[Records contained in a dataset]
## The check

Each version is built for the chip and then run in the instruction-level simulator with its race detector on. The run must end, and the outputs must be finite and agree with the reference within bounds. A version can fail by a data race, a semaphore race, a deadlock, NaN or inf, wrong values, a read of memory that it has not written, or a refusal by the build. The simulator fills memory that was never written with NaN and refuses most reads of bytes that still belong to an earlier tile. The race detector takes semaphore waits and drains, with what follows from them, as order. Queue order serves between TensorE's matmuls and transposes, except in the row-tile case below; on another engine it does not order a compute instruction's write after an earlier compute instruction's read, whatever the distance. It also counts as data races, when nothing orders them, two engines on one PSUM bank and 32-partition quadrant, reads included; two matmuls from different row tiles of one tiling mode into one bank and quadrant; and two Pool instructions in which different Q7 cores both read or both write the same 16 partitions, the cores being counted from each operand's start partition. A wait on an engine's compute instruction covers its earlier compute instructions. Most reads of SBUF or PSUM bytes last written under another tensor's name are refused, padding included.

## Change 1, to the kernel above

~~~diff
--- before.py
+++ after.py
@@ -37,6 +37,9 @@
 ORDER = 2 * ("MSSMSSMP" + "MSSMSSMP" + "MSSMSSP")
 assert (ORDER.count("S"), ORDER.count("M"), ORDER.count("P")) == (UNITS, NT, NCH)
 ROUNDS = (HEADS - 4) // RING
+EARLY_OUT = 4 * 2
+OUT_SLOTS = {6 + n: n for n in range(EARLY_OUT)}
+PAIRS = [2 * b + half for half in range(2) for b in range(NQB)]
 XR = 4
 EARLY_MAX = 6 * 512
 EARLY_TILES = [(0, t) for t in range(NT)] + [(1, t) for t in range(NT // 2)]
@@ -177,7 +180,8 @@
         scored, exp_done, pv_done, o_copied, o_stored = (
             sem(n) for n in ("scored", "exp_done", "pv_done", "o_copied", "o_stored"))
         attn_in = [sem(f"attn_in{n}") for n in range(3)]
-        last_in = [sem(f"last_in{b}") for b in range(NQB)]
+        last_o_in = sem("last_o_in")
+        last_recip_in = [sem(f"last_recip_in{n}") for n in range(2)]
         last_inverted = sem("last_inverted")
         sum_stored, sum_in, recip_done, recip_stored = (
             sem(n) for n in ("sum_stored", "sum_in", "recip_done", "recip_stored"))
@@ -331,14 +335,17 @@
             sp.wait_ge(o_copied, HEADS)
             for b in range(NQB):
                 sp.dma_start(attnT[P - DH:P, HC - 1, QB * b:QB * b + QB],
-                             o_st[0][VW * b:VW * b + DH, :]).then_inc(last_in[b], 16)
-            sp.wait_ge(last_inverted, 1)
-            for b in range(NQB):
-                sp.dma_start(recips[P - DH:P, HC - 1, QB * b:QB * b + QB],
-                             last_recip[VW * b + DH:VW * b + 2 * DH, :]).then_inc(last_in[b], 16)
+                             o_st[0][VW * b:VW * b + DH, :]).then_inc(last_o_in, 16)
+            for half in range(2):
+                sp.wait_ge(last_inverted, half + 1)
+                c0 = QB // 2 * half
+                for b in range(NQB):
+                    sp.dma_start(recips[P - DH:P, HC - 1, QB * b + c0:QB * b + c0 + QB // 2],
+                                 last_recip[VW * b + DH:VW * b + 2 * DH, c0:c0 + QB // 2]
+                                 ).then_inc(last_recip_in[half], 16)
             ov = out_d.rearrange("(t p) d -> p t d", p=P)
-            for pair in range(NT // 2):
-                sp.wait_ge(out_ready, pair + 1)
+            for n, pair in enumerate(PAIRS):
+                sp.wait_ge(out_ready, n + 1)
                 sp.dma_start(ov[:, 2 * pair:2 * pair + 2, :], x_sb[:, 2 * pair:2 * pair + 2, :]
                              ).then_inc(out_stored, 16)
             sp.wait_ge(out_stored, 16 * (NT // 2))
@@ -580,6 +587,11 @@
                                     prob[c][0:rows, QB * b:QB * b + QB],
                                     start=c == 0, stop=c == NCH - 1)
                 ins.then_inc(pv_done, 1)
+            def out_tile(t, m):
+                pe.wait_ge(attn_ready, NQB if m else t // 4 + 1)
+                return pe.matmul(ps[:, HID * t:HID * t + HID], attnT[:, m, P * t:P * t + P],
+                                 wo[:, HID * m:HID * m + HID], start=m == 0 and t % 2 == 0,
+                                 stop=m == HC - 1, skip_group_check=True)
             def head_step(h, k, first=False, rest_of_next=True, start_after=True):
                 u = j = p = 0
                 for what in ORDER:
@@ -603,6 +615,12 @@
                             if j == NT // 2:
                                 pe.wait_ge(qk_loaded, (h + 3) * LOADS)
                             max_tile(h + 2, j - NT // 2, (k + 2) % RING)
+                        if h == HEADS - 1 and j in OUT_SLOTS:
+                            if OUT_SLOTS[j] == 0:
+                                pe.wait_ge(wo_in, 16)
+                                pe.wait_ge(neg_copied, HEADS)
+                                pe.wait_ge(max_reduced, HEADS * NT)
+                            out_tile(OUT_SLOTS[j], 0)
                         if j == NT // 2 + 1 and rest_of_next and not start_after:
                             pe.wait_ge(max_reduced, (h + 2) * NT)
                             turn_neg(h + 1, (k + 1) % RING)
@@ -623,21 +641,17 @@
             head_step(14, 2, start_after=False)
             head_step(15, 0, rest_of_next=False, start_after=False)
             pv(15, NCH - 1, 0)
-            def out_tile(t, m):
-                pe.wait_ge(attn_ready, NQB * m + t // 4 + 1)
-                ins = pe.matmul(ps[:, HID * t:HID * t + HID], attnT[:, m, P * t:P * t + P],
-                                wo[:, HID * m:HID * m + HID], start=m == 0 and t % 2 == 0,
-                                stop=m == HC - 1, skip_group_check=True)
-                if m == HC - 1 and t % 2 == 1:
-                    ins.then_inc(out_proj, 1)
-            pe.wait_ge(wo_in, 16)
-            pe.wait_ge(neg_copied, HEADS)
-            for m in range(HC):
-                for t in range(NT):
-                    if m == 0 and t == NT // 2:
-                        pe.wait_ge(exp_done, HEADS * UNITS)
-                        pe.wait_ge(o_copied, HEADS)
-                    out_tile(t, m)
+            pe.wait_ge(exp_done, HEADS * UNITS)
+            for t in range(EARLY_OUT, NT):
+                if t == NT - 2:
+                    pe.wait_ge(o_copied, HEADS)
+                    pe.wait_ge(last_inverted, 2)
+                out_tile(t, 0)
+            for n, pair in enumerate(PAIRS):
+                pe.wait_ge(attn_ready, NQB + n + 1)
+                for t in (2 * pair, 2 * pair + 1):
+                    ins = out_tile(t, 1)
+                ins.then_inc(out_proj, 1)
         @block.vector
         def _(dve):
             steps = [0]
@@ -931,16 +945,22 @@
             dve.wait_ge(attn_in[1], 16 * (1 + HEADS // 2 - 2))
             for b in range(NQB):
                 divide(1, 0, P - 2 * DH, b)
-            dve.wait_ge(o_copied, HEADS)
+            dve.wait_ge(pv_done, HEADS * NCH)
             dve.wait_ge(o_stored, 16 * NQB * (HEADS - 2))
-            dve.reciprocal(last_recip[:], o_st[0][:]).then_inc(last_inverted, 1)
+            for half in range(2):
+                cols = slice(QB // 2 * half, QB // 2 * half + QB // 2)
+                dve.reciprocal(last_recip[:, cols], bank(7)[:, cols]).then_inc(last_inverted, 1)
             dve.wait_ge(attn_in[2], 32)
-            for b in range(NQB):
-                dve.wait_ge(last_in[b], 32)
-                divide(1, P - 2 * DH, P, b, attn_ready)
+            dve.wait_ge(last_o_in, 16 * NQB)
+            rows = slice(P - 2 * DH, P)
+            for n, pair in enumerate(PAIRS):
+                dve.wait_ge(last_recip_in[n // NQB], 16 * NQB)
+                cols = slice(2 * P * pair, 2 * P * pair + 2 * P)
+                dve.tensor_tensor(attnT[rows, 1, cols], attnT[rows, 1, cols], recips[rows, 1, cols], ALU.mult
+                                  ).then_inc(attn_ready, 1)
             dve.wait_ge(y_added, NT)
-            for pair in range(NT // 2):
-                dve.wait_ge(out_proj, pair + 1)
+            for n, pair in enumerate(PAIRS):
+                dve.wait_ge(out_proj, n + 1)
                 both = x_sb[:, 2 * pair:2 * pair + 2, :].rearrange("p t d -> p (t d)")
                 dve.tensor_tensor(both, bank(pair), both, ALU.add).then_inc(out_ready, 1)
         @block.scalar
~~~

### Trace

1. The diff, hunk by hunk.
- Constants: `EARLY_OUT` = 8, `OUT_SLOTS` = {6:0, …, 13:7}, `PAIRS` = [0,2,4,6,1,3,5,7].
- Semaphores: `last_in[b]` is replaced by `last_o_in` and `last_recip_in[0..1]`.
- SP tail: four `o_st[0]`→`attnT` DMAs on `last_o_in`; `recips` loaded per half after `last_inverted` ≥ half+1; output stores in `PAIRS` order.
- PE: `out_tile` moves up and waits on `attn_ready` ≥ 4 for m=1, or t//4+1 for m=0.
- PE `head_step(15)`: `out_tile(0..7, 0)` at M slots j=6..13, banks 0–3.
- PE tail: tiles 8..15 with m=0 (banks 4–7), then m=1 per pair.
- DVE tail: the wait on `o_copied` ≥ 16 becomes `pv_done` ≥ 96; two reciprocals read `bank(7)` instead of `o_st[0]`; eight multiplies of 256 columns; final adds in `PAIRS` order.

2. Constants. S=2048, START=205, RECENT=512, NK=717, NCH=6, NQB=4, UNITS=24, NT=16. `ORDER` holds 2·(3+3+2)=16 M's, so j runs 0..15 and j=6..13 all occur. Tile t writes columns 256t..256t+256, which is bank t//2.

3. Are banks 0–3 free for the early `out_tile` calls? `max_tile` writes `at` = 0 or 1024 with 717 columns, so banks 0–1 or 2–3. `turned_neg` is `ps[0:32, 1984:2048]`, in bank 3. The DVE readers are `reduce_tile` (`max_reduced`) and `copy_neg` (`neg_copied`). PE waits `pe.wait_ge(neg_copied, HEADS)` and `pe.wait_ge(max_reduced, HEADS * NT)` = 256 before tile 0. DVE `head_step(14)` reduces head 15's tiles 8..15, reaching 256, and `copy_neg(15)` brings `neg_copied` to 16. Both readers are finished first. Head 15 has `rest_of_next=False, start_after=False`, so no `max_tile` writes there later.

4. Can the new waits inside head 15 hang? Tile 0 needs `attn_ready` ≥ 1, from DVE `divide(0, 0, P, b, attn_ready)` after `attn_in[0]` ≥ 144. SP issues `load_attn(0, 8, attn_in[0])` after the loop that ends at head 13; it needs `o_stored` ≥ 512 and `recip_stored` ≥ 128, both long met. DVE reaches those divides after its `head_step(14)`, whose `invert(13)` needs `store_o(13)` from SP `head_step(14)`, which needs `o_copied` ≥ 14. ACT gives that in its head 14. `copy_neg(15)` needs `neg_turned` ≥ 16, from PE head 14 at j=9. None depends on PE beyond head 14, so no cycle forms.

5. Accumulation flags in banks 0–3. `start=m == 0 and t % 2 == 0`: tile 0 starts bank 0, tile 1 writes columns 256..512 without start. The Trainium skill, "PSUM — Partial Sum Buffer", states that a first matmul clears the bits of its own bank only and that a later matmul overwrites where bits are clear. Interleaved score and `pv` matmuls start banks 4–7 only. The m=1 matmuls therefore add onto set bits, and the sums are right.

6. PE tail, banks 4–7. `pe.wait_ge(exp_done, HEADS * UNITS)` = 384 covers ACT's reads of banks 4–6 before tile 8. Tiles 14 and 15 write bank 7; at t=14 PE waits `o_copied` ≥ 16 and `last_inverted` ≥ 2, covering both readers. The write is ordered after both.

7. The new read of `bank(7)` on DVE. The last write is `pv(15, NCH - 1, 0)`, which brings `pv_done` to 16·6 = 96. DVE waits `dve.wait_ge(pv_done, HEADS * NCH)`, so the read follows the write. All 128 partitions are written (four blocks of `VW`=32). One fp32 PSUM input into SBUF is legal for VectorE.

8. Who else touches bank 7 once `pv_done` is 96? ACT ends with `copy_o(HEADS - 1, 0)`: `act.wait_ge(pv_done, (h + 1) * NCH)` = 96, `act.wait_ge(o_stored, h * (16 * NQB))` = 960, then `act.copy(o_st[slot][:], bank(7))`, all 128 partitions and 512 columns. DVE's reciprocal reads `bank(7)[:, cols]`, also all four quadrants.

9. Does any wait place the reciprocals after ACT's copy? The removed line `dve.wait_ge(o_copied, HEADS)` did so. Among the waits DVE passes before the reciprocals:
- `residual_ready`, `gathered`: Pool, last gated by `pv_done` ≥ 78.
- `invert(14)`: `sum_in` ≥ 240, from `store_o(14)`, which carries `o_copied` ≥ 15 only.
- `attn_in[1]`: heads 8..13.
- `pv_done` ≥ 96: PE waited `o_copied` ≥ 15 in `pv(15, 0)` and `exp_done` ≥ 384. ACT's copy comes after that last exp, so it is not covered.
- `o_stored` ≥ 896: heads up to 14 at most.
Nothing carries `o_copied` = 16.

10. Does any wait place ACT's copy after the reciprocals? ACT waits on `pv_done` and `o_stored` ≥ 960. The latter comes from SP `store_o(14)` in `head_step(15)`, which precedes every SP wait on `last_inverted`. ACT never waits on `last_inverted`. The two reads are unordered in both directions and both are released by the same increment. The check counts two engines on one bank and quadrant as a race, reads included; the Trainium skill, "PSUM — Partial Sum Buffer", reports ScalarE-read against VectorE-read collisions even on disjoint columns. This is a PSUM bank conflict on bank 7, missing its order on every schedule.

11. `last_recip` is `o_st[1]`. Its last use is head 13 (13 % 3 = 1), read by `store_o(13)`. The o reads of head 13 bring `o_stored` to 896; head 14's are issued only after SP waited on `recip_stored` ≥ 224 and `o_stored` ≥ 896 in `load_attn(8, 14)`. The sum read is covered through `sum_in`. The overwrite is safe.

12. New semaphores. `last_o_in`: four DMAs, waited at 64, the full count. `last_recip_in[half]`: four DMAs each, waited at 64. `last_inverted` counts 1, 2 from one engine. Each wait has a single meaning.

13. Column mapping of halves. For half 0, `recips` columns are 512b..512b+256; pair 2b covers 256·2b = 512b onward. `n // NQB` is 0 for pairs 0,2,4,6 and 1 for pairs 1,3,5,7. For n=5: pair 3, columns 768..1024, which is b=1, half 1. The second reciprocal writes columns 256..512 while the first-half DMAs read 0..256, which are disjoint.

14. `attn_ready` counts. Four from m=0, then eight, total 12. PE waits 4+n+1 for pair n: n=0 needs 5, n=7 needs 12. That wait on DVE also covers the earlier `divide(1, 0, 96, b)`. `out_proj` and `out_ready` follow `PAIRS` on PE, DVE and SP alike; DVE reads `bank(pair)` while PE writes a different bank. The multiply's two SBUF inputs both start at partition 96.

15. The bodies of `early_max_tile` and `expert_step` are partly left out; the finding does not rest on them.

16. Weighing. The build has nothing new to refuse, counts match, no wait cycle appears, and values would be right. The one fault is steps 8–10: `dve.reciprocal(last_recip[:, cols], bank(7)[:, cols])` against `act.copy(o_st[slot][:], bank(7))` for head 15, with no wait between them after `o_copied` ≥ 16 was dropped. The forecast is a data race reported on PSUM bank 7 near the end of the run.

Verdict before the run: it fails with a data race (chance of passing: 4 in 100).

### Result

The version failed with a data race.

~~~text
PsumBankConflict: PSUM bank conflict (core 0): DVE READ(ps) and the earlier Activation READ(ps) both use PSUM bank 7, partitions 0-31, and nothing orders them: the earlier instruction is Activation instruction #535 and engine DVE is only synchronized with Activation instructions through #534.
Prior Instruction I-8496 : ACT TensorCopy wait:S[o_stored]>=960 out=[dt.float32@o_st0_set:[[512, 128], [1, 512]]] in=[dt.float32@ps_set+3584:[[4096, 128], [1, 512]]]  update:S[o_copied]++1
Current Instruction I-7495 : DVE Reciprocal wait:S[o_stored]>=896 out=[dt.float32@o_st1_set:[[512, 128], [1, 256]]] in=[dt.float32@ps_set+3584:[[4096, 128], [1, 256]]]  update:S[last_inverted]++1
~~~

> _TASK STATEMENT_:
Take exactly the lines from the one containing "-177,7 +180,8 @@" through the one containing "c0 = QB // 2 * half" in the data above, and output them with nothing added.

> _SOLUTION TO THE PROBLEM_:
@@ -177,7 +180,8 @@
         scored, exp_done, pv_done, o_copied, o_stored = (
             sem(n) for n in ("scored", "exp_done", "pv_done", "o_copied", "o_stored"))
         attn_in = [sem(f"attn_in{n}") for n in range(3)]
-        last_in = [sem(f"last_in{b}") for b in range(NQB)]
+        last_o_in = sem("last_o_in")
+        last_recip_in = [sem(f"last_recip_in{n}") for n in range(2)]
         last_inverted = sem("last_inverted")
         sum_stored, sum_in, recip_done, recip_stored = (
             sem(n) for n in ("sum_stored", "sum_in", "recip_done", "recip_stored"))
@@ -331,14 +335,17 @@
             sp.wait_ge(o_copied, HEADS)
             for b in range(NQB):
                 sp.dma_start(attnT[P - DH:P, HC - 1, QB * b:QB * b + QB],
-                             o_st[0][VW * b:VW * b + DH, :]).then_inc(last_in[b], 16)
-            sp.wait_ge(last_inverted, 1)
-            for b in range(NQB):
-                sp.dma_start(recips[P - DH:P, HC - 1, QB * b:QB * b + QB],
-                             last_recip[VW * b + DH:VW * b + 2 * DH, :]).then_inc(last_in[b], 16)
+                             o_st[0][VW * b:VW * b + DH, :]).then_inc(last_o_in, 16)
+            for half in range(2):
+                sp.wait_ge(last_inverted, half + 1)
+                c0 = QB // 2 * half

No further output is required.